Return exactly those lines of the material below that fall between the line holding "x[g * T // 32:(g" and the line holding "AC.dma_start(msk[:], mskc[:, :])", inclusive.
▬▬▬▬▬▬
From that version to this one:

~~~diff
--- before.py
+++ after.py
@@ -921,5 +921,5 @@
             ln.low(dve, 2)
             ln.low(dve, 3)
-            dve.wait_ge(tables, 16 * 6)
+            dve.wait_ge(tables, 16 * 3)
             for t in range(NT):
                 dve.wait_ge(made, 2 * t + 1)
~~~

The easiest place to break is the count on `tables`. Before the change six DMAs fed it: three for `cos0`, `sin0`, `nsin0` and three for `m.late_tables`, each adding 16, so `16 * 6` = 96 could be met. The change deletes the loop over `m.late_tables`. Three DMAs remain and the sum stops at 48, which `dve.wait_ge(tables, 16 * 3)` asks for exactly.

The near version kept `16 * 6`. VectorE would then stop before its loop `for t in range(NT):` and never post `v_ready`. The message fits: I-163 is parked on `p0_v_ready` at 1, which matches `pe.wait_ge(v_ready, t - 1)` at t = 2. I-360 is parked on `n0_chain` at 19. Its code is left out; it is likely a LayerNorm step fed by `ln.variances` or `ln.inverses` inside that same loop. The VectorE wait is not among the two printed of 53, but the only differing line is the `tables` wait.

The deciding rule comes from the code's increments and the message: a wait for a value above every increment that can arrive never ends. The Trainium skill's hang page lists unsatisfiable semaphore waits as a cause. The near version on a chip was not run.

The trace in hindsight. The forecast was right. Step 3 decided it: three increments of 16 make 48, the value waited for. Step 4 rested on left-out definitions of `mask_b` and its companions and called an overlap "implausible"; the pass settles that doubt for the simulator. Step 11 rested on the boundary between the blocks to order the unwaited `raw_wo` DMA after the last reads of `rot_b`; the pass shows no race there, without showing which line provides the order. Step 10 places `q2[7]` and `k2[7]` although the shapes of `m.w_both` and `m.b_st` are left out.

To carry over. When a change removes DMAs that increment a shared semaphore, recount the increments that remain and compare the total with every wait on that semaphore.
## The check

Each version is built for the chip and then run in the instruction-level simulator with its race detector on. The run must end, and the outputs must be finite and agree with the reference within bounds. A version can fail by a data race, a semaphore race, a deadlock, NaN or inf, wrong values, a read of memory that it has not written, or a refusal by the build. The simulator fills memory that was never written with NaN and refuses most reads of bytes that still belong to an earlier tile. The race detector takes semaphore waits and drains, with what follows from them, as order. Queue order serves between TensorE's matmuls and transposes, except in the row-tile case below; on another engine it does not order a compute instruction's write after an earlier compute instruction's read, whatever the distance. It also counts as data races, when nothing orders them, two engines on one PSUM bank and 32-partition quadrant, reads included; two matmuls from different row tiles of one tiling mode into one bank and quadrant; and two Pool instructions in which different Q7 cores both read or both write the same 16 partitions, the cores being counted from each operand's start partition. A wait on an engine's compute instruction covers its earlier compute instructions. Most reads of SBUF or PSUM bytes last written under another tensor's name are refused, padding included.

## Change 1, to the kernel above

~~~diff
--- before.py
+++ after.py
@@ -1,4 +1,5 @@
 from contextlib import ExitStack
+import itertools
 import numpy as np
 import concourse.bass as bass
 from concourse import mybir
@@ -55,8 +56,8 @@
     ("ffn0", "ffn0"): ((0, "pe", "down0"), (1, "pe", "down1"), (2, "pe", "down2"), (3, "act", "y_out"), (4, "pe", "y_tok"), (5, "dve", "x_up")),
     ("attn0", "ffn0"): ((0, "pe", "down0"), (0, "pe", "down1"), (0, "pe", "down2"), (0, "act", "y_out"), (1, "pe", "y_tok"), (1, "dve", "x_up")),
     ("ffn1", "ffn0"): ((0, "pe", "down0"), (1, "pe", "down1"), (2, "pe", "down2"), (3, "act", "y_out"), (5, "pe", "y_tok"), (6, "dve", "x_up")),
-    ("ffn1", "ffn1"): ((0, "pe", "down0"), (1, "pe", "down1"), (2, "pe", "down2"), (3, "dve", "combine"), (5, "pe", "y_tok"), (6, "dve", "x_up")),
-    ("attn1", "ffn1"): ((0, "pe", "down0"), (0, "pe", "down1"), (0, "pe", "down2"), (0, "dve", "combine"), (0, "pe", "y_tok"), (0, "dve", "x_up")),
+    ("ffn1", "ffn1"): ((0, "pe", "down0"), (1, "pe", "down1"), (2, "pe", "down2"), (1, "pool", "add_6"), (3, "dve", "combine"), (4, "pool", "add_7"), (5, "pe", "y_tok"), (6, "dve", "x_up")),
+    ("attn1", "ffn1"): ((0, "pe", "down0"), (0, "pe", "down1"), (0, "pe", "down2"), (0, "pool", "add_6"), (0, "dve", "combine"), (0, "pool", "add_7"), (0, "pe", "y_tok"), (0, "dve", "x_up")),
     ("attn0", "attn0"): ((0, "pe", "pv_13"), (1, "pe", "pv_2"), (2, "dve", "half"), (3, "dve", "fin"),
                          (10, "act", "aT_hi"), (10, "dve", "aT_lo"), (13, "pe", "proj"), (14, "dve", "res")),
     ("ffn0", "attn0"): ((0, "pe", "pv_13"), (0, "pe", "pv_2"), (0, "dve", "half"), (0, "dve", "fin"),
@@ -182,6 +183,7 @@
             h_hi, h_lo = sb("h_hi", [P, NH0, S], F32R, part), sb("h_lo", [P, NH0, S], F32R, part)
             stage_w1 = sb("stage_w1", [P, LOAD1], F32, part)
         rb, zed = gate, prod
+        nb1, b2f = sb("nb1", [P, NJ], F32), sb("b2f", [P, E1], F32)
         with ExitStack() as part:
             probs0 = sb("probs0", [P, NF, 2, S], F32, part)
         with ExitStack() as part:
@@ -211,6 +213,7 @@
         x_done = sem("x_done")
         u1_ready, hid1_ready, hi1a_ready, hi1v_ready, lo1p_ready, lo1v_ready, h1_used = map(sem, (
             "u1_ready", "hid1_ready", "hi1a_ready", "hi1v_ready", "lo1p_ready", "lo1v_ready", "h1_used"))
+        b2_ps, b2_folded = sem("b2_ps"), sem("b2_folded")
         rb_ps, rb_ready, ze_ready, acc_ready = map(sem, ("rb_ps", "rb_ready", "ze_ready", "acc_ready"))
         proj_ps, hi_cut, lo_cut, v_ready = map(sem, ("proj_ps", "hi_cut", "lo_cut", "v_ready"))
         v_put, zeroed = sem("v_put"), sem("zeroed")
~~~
▬▬▬▬▬▬
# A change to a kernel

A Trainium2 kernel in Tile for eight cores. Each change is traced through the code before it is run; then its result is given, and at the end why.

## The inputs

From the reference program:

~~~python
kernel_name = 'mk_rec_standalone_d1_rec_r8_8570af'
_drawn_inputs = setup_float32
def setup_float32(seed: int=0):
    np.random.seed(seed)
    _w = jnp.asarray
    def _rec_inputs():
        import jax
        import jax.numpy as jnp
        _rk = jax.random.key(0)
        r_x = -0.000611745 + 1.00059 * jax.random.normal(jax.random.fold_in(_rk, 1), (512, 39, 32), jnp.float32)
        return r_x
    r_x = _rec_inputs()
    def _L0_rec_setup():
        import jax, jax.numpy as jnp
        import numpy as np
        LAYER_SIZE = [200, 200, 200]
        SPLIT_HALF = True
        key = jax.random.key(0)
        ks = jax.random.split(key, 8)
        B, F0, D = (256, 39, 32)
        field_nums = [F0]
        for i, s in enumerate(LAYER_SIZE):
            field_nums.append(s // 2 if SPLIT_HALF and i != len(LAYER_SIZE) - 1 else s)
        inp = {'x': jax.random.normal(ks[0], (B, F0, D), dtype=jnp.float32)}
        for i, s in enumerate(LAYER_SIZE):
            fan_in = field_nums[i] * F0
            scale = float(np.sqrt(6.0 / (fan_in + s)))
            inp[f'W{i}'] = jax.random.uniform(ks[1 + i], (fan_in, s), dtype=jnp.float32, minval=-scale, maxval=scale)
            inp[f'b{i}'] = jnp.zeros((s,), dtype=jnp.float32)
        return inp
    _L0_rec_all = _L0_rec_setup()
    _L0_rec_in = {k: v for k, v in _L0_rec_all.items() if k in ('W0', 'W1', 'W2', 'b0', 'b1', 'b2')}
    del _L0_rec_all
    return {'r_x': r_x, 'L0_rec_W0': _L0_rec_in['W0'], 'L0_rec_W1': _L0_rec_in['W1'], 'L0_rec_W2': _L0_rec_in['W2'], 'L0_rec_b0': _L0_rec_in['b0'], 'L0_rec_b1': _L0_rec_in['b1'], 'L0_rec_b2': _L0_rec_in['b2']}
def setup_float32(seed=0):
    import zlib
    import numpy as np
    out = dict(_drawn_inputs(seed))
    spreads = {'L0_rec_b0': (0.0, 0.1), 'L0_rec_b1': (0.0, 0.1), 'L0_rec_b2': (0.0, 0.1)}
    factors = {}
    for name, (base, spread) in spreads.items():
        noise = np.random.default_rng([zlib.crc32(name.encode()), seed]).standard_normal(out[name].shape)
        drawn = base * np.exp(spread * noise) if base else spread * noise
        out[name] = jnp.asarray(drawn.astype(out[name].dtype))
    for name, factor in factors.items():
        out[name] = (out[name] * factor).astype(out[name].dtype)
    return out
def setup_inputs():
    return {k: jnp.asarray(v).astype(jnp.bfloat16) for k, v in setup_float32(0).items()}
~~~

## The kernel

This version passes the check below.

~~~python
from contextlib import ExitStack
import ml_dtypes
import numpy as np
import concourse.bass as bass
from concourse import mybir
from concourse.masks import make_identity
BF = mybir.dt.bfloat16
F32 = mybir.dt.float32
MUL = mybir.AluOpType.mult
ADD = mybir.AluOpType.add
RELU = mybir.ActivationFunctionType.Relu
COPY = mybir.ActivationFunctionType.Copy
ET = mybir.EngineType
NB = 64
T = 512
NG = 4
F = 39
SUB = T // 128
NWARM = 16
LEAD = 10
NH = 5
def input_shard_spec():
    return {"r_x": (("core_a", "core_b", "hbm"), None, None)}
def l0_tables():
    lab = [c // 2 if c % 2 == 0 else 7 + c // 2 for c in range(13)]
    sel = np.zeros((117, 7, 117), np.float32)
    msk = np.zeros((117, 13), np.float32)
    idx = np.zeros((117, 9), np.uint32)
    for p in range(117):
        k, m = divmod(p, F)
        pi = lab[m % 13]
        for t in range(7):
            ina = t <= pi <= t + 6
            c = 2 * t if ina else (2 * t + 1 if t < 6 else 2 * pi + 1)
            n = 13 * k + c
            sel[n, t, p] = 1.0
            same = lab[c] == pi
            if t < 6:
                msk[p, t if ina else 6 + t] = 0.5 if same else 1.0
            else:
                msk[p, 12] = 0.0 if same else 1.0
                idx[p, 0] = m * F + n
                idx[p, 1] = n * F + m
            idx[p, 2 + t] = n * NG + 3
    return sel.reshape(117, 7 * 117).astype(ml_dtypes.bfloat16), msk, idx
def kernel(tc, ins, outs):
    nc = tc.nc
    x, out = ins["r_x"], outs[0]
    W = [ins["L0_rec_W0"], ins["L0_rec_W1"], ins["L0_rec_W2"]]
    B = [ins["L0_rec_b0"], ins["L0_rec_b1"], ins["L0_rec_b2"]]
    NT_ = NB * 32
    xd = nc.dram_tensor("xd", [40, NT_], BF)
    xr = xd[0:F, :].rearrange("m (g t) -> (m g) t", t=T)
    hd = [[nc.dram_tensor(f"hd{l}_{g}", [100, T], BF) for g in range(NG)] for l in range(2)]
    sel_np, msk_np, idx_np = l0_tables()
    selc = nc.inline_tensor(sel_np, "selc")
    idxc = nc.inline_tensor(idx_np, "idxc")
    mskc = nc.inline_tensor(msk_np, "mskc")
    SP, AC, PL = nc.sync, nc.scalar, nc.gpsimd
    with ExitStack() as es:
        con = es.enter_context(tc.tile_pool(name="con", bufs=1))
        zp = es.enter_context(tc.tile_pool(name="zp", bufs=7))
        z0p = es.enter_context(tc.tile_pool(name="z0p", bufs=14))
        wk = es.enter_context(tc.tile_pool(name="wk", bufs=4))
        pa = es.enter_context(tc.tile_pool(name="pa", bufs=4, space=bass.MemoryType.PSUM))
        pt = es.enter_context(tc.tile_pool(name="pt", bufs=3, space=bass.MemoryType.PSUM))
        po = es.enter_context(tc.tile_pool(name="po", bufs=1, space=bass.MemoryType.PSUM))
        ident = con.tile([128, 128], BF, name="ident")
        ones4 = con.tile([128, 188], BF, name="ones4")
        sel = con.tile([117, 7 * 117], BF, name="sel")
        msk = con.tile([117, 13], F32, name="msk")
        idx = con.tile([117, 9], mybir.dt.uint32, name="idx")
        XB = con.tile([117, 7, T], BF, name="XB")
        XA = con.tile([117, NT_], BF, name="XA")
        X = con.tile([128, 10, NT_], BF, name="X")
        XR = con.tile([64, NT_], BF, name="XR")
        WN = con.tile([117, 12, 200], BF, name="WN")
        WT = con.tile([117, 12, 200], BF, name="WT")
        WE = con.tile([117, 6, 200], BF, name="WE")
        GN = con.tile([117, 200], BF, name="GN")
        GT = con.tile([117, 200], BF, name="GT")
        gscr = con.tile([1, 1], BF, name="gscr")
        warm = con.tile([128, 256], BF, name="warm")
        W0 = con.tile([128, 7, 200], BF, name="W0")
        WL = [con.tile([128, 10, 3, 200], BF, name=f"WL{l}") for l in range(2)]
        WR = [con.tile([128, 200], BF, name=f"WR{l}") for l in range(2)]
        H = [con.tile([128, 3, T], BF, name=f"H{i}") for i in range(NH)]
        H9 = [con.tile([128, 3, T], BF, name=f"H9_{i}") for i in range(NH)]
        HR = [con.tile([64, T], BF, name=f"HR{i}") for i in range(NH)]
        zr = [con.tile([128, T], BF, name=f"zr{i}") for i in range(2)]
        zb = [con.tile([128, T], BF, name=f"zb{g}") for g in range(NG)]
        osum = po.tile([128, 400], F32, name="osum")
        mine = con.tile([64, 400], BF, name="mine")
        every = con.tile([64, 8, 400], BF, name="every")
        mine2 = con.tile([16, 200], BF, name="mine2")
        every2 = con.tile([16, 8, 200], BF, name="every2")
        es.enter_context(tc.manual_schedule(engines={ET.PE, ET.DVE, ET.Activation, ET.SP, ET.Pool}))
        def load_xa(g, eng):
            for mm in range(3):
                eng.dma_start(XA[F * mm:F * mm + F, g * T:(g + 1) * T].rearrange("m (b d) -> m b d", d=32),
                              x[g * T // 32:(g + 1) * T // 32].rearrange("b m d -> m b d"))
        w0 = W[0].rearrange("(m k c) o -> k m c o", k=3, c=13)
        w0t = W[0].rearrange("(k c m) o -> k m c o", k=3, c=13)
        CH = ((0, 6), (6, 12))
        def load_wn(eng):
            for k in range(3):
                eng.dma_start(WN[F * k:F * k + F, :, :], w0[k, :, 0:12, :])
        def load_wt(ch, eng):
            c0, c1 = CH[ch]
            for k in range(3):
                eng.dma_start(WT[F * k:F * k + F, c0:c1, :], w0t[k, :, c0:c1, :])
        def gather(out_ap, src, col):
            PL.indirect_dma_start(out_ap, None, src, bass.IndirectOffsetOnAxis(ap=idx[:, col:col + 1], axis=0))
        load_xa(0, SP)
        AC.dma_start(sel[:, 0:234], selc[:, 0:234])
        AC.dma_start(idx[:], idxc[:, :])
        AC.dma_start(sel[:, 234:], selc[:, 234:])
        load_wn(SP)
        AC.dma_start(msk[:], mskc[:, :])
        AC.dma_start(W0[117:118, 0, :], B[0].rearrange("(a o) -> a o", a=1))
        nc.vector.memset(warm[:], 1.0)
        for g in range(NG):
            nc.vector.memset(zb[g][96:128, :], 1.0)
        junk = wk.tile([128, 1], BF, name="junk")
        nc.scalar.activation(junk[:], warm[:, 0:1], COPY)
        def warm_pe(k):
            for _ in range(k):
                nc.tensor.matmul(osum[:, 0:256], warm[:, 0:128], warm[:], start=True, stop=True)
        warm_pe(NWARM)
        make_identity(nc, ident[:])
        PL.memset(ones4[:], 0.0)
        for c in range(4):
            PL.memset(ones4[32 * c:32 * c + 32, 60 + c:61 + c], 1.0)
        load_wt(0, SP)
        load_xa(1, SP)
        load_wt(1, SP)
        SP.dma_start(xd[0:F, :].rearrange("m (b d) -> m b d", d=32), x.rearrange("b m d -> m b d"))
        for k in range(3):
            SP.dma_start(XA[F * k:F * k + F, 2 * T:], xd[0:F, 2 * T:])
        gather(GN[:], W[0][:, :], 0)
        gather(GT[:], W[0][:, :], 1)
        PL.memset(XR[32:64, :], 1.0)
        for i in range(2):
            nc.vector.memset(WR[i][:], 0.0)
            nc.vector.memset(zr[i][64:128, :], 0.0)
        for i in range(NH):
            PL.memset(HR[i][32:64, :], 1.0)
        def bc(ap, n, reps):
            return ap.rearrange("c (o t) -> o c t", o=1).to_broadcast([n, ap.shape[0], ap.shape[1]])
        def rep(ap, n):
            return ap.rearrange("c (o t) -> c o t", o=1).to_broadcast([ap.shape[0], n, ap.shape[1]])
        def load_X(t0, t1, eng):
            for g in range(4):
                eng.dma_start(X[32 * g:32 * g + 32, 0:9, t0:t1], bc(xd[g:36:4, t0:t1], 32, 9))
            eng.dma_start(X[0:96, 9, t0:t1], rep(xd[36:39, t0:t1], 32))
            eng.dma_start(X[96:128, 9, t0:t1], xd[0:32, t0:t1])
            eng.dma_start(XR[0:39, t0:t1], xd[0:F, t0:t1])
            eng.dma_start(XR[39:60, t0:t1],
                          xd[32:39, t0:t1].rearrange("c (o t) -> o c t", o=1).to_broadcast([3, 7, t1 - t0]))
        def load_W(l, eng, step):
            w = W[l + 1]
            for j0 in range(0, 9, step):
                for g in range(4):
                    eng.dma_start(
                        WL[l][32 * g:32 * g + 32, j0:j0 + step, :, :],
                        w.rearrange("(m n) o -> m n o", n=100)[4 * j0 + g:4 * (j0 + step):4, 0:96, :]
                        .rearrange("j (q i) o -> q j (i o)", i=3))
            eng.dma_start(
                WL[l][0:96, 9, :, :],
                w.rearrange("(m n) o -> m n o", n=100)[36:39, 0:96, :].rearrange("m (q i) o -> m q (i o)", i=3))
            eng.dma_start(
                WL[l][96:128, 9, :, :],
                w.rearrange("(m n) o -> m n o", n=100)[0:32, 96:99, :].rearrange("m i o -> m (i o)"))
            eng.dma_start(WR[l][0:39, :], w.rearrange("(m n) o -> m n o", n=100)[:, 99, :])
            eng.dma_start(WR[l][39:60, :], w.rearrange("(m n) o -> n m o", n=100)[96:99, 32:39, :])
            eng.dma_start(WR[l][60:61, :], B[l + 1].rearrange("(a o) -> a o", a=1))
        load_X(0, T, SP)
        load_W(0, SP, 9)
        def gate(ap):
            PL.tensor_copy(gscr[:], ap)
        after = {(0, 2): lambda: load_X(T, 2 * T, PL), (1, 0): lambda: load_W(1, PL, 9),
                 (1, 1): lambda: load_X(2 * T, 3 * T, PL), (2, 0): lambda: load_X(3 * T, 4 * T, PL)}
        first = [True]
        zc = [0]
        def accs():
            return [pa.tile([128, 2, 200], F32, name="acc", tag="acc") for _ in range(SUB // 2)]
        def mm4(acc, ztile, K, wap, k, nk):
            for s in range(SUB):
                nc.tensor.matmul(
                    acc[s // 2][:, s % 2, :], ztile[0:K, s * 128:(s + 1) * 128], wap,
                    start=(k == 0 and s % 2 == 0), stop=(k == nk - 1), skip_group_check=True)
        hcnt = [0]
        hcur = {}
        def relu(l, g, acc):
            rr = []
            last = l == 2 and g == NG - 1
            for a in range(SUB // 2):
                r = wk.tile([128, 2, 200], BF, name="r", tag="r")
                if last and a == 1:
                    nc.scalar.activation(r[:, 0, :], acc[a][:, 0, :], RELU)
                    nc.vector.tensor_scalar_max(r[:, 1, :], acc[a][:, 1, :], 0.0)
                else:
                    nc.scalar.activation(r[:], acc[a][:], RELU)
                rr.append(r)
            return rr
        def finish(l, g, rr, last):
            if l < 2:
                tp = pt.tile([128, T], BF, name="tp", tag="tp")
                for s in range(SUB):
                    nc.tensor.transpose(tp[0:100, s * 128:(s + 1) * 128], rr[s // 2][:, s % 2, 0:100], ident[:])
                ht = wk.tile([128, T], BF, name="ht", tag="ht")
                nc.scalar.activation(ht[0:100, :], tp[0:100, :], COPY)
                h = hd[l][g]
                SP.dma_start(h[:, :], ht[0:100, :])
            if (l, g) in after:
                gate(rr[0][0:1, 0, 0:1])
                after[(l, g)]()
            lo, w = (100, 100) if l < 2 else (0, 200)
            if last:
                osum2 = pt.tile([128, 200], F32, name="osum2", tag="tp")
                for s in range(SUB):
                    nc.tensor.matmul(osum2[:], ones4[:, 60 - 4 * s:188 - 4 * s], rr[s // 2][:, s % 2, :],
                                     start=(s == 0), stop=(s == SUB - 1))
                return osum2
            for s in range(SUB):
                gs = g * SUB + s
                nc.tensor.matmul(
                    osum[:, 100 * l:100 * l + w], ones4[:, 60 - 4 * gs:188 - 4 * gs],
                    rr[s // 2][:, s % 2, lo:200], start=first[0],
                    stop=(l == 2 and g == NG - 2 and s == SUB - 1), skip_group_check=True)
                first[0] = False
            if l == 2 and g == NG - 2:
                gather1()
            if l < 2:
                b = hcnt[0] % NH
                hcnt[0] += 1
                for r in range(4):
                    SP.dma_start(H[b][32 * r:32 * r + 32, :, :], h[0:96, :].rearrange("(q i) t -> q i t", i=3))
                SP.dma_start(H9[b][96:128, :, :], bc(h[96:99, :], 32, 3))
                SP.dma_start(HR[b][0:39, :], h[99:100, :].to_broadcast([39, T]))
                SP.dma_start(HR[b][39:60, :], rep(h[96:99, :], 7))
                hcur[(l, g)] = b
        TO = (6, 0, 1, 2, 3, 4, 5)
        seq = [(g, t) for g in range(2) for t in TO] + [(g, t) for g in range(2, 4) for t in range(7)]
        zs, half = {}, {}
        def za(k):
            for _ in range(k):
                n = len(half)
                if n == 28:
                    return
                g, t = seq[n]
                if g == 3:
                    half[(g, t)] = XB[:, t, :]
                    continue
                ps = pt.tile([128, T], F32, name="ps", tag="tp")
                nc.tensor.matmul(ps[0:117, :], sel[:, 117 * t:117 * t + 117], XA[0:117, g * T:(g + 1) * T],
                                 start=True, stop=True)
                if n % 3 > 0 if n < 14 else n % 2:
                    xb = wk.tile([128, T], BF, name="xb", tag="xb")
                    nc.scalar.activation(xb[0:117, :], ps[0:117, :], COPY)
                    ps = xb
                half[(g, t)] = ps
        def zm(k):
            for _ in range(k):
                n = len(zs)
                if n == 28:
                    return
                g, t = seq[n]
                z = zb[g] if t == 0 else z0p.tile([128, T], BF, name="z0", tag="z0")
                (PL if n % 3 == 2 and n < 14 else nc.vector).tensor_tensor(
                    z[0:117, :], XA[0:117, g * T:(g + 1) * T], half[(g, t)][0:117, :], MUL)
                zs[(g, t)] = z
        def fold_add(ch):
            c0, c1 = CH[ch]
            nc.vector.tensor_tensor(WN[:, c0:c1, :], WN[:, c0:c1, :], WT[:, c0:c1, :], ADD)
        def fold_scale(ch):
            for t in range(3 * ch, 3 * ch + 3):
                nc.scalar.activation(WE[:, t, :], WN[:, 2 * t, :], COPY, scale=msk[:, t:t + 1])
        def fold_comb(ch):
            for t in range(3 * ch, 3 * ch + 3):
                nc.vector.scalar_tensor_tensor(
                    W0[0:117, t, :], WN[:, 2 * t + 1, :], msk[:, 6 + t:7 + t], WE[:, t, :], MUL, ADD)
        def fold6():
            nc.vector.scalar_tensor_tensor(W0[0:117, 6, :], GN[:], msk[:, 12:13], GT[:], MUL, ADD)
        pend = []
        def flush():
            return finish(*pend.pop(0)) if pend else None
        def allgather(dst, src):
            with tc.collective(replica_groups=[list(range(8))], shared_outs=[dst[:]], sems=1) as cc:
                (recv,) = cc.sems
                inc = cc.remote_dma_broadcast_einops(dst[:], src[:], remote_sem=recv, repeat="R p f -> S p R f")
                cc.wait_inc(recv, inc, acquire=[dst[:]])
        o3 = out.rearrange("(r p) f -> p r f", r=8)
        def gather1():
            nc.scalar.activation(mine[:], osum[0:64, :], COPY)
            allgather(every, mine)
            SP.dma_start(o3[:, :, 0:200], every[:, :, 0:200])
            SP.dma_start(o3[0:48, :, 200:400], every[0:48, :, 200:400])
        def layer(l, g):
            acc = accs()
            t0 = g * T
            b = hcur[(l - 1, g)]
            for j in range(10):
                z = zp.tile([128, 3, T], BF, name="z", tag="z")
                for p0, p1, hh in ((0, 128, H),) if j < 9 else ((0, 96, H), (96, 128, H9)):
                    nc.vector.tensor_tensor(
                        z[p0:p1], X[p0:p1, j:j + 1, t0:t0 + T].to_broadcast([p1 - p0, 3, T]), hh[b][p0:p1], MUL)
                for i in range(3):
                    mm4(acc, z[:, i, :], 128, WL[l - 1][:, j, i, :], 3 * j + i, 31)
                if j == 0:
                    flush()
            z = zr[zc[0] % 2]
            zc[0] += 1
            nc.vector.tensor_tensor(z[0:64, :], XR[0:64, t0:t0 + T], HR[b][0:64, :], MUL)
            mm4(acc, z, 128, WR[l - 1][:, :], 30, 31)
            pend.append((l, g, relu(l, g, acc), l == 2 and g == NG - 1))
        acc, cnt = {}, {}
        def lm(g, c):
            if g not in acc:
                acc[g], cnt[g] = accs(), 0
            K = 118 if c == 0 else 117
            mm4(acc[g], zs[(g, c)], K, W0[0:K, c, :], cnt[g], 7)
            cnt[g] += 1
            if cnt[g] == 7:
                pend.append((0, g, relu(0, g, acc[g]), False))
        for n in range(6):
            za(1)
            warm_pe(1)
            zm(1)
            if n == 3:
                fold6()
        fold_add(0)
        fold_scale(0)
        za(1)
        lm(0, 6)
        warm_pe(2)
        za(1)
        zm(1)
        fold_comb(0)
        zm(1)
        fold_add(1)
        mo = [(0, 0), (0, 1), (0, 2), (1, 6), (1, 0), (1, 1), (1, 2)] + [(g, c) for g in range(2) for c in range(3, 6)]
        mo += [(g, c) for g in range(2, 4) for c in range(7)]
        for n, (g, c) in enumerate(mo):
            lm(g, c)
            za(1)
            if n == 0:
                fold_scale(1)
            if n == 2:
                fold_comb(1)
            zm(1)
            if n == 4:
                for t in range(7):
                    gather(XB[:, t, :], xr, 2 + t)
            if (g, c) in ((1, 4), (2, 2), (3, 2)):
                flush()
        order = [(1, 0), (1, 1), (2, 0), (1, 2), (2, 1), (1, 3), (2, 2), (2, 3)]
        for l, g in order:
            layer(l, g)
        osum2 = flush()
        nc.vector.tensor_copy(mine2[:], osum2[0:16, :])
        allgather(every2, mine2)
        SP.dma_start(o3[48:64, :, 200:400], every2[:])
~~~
▬▬▬▬▬▬
SOLUTION:
                              x[g * T // 32:(g + 1) * T // 32].rearrange("b m d -> m b d"))
        w0 = W[0].rearrange("(m k c) o -> k m c o", k=3, c=13)
        w0t = W[0].rearrange("(k c m) o -> k m c o", k=3, c=13)
        CH = ((0, 6), (6, 12))
        def load_wn(eng):
            for k in range(3):
                eng.dma_start(WN[F * k:F * k + F, :, :], w0[k, :, 0:12, :])
        def load_wt(ch, eng):
            c0, c1 = CH[ch]
            for k in range(3):
                eng.dma_start(WT[F * k:F * k + F, c0:c1, :], w0t[k, :, c0:c1, :])
        def gather(out_ap, src, col):
            PL.indirect_dma_start(out_ap, None, src, bass.IndirectOffsetOnAxis(ap=idx[:, col:col + 1], axis=0))
        load_xa(0, SP)
        AC.dma_start(sel[:, 0:234], selc[:, 0:234])
        AC.dma_start(idx[:], idxc[:, :])
        AC.dma_start(sel[:, 234:], selc[:, 234:])
        load_wn(SP)
        AC.dma_start(msk[:], mskc[:, :])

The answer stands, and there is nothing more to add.